Через два месяца он из больницы вышел, приехал в деревню, сыграли свадьбу. Смотреть на них мука была, а не то что свадьбу играть! Гости сидели за столом как прибитые, никто даже «горько» не крикнул.
«За смерть за свою она у меня замуж пошла!»
Мать так сказала — и как в воду глядела.
Дочку, однако, Ольга все-таки родила. Значит, все, что полагается, выполнила: легла с калекой — безо рта, без носа — в одну кровать, и он ей сделал ребенка. А потом — дочке и года не исполнилось — заболела. Работать не могла, да и вообще: ни спать, ни есть, ни пить, ни разговаривать, — ничего не могла. Возили ее в районную больницу, там посмотрели и направление в Москву дали. Нигде толком не ответили, что за болезнь, чем ее лечить. Мать говорила, что таблетки, которые Ольге в Москве прописали, были маленькие, синего цвета, венгерские. Врачи объяснили: «от страха». Не помогли таблетки. Легла вечером спать, а утром — спохватились, ее уж и нету, вся остыла.
В пятницу отец Валентин ее отпевал.

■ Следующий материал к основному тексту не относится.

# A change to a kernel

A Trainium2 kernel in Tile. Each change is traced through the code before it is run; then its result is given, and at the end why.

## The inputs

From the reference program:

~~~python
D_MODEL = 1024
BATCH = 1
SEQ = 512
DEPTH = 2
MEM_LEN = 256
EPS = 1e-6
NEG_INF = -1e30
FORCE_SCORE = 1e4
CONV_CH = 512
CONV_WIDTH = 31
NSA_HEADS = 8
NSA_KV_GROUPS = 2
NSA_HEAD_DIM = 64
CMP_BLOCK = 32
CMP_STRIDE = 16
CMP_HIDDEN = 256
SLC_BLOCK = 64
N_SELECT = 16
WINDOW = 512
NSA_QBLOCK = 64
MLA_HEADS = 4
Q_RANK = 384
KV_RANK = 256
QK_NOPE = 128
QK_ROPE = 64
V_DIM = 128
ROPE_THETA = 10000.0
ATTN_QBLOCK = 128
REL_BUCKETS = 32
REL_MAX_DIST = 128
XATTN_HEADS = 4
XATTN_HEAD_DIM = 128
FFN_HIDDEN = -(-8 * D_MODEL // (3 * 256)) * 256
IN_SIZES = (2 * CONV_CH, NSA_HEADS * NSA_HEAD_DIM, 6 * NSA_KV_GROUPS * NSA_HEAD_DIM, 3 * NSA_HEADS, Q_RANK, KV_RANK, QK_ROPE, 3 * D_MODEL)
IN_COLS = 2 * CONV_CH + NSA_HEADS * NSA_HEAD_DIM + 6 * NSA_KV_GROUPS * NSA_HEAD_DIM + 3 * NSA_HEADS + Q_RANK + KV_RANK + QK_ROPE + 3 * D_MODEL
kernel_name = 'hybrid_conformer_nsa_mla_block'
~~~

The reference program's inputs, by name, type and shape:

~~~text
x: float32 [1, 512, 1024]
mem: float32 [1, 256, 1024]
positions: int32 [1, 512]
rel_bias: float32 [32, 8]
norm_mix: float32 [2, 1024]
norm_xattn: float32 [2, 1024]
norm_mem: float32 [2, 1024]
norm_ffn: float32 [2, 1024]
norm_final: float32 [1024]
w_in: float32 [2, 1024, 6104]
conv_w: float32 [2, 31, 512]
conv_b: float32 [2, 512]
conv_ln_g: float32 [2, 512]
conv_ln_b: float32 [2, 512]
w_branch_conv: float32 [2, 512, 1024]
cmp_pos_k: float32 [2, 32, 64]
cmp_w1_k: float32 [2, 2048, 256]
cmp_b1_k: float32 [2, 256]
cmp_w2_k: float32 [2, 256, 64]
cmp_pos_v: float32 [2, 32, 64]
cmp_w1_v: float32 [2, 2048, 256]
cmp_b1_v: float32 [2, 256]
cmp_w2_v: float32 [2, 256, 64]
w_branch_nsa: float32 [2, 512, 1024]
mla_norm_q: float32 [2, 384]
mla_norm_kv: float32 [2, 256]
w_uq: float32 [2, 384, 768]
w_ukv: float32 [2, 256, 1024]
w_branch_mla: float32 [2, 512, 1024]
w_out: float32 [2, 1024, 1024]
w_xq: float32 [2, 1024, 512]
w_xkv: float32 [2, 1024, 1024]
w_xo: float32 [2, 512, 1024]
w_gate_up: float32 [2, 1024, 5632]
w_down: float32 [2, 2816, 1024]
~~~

Страха в Ольгином лице никакого не осталось. Отец Валентин всмотрелся и себе не поверил. Лежит перед ним женщина — восковая, мертвая, а лицо такое, словно она сейчас расхохочется. Вся прежняя веселость, вся радость девичья на ее мертвое лицо вернулась. Все, что до Мишки было. Похоронили, поминки справили. Мишка валялся в сенях, пьяный в дым, лыка не вязал.
«Убежала она, — догадался отец Валентин, глядя на Мишкину спину, свернутую калачом, как зародыш в утробе. — Теперь не догонишь…»

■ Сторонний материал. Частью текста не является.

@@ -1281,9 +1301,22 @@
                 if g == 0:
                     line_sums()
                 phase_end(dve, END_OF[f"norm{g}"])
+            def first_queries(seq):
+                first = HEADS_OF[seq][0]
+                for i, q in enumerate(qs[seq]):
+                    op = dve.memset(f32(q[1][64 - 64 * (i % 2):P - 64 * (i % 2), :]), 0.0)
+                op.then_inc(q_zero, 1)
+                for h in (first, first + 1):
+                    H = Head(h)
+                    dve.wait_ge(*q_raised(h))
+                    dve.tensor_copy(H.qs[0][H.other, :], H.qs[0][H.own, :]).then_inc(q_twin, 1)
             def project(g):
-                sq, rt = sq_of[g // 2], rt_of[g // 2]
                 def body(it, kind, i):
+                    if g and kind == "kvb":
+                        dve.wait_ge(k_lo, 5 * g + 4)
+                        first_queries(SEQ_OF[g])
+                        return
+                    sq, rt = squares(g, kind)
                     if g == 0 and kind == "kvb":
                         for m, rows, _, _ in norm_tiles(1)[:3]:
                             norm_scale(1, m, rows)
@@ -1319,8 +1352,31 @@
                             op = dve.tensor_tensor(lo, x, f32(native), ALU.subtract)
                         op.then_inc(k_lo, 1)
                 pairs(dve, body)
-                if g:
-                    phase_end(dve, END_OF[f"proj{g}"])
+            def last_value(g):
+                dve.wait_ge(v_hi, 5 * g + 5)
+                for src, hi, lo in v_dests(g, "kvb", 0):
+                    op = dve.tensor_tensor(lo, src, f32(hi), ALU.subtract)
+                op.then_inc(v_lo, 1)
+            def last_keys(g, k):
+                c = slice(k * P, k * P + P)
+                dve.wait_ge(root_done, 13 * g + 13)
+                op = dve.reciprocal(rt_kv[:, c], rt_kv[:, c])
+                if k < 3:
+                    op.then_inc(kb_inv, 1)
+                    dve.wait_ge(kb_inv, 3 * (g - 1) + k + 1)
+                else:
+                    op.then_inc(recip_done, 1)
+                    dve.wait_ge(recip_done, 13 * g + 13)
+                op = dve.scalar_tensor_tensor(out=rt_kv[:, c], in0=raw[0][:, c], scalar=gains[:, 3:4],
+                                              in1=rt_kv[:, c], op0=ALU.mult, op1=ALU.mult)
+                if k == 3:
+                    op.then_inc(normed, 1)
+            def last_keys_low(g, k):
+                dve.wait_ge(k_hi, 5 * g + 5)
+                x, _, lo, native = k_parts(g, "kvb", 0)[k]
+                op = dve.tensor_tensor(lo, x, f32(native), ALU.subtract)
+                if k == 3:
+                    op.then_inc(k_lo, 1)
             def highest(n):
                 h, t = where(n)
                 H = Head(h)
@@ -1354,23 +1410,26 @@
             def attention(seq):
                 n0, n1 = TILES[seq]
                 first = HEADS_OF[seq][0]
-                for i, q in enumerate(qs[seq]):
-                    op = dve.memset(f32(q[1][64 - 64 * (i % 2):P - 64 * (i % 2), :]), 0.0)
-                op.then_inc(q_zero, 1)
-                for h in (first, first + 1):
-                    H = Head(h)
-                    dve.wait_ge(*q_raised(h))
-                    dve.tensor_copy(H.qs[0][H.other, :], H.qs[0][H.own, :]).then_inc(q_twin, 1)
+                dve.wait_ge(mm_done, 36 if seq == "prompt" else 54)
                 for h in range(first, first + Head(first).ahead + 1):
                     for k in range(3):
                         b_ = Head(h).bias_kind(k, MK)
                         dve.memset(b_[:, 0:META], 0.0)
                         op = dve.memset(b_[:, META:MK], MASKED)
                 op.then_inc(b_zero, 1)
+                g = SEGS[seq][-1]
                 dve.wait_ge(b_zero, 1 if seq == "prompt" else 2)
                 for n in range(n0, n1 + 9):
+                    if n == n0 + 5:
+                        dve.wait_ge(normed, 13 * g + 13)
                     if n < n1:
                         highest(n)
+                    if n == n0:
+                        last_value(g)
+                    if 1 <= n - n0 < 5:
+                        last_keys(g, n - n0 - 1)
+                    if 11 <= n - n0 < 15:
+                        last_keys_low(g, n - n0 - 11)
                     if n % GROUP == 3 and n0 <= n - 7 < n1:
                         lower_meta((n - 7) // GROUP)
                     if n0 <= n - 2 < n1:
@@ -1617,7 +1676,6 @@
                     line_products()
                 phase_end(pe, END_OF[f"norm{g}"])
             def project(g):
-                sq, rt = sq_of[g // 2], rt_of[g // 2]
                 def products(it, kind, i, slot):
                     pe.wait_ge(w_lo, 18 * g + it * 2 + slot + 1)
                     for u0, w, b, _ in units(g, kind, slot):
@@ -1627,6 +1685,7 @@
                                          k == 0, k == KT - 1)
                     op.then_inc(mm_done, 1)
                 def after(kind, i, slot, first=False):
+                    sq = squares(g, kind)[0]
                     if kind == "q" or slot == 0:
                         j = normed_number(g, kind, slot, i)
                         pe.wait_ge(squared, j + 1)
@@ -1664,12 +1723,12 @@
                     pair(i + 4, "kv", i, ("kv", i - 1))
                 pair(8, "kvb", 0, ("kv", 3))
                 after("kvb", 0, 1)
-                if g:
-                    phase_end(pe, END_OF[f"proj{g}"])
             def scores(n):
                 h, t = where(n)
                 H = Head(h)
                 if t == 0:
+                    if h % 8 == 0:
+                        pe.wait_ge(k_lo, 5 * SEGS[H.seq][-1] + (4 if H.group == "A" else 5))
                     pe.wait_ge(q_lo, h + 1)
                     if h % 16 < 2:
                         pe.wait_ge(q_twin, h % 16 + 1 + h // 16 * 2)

Пришел с поминок домой, достал Катину фотографию, поставил на стол. Ну, что? Не едет, не пишет. Он тоже в Москву — ни ногой. А боли продолжаются, и кровит не меньше. Никакое это не воспаление, судя по всему. Воспаление за три-то месяца давно бы кончилось. Но как там ни назови, воспаление или еще что, а только к женщине уже не поедешь. К близкой женщине, которая тринадцать лет твою плоть тешила.
Людмила Анатольевна, слава Богу, еще в конце августа отчалила. Отец Валентин ее почти не вспоминал. Были родинки, была чернобурка, от ливня мокрая. Грех, Господи милосердный! Не отмолить. За все наказанье пришло: заболел. И ведь как заболел. Не головой, не кишками. Умница ты была, Оля Гаврилова! Померла! Теперь не догоните! Отец Валентин сам чуть не расхохотался. Всех обманула! И так ему понравилась вдруг мысль о смерти, так она сладко его всего защекотала, что отец Валентин, ужаснувшись своей радости, стал на колени перед святой Божьей Матерью и простоял, пока не рассвело. Через неделю Катерина Константиновна получила от него очень странное, полное безумия письмо.